▶ [PROBLEM TO WORK ON]
Search the records below for "reads" and copy every line it turns up in.

BEGIN EXCERPTED RECORDS

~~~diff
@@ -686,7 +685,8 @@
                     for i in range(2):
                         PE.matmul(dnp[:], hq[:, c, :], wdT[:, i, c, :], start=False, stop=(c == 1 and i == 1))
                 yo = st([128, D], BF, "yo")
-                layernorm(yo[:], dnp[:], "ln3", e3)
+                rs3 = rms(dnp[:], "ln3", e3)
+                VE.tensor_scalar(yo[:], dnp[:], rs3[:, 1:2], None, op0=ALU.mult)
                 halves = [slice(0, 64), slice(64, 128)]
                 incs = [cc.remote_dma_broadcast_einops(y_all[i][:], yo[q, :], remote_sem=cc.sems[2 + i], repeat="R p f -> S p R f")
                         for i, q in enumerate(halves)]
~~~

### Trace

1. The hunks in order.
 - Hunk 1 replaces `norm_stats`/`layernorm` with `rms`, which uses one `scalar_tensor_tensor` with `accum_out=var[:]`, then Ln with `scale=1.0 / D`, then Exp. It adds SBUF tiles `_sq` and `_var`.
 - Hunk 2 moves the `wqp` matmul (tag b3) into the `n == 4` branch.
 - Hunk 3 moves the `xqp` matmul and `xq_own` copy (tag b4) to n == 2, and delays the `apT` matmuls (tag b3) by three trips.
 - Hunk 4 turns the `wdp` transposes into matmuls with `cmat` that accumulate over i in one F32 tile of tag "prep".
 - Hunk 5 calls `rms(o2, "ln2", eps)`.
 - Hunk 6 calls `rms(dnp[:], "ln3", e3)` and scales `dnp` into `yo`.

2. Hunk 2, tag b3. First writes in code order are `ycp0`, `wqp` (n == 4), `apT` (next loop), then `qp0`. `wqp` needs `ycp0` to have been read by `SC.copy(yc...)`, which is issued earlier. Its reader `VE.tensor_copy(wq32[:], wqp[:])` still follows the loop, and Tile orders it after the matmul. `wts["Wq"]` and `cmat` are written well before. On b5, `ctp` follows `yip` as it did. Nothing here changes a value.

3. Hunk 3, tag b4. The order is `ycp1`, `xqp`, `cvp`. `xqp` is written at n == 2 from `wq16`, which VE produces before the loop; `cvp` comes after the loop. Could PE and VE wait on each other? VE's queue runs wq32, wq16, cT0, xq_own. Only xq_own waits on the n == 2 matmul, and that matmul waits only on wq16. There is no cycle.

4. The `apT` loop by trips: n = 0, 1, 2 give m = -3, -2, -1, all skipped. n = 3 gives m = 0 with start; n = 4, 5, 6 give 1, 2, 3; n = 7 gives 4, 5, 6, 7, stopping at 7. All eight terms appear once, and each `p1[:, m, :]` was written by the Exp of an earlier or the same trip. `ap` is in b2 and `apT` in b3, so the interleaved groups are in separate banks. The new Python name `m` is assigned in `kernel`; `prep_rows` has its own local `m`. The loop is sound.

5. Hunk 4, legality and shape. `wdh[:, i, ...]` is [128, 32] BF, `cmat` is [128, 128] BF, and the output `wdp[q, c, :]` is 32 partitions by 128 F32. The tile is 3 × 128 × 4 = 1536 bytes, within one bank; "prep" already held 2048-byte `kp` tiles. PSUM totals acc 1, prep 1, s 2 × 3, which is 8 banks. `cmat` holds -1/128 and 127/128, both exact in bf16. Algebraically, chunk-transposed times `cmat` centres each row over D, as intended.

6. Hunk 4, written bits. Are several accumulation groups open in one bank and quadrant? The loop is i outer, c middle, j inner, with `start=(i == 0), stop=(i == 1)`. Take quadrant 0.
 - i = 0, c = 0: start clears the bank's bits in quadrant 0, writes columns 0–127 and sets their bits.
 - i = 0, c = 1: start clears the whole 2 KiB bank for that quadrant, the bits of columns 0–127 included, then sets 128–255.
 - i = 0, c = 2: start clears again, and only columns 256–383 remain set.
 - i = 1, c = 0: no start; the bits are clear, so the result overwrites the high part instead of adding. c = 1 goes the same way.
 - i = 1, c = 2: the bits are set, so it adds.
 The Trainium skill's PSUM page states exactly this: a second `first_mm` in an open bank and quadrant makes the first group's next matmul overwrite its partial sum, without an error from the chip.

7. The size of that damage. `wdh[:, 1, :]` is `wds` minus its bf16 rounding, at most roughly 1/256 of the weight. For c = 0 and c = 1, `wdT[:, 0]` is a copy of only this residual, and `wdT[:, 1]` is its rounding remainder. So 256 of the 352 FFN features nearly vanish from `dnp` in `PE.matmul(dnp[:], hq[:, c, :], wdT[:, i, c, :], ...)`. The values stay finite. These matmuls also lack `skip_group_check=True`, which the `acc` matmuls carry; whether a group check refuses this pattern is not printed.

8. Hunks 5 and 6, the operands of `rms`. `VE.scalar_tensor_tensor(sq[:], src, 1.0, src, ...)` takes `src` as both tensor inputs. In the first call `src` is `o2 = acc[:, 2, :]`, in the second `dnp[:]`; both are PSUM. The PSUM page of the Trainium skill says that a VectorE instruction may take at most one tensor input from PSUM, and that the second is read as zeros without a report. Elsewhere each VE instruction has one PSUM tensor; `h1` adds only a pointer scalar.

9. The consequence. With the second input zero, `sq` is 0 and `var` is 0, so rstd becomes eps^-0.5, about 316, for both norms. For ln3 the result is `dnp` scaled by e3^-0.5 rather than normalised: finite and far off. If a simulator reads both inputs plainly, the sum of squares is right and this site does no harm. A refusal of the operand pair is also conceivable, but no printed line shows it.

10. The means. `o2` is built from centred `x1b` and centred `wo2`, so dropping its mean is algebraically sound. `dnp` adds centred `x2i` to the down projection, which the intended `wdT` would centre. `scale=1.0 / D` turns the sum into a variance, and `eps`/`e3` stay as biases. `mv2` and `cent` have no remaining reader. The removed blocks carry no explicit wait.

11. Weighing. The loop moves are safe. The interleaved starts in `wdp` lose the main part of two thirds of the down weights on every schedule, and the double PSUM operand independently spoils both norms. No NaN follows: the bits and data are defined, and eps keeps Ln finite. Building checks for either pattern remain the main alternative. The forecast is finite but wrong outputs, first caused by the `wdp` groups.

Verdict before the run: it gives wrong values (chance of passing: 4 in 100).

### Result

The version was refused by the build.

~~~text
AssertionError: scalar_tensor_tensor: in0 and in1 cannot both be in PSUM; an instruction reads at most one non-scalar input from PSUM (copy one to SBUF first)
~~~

END EXCERPTED RECORDS

▶ [ANSWER SECTION]
9. The consequence. With the second input zero, `sq` is 0 and `var` is 0, so rstd becomes eps^-0.5, about 316, for both norms. For ln3 the result is `dnp` scaled by e3^-0.5 rather than normalised: finite and far off. If a simulator reads both inputs plainly, the sum of squares is right and this site does no harm. A refusal of the operand pair is also conceivable, but no printed line shows it.
AssertionError: scalar_tensor_tensor: in0 and in1 cannot both be in PSUM; an instruction reads at most one non-scalar input from PSUM (copy one to SBUF first)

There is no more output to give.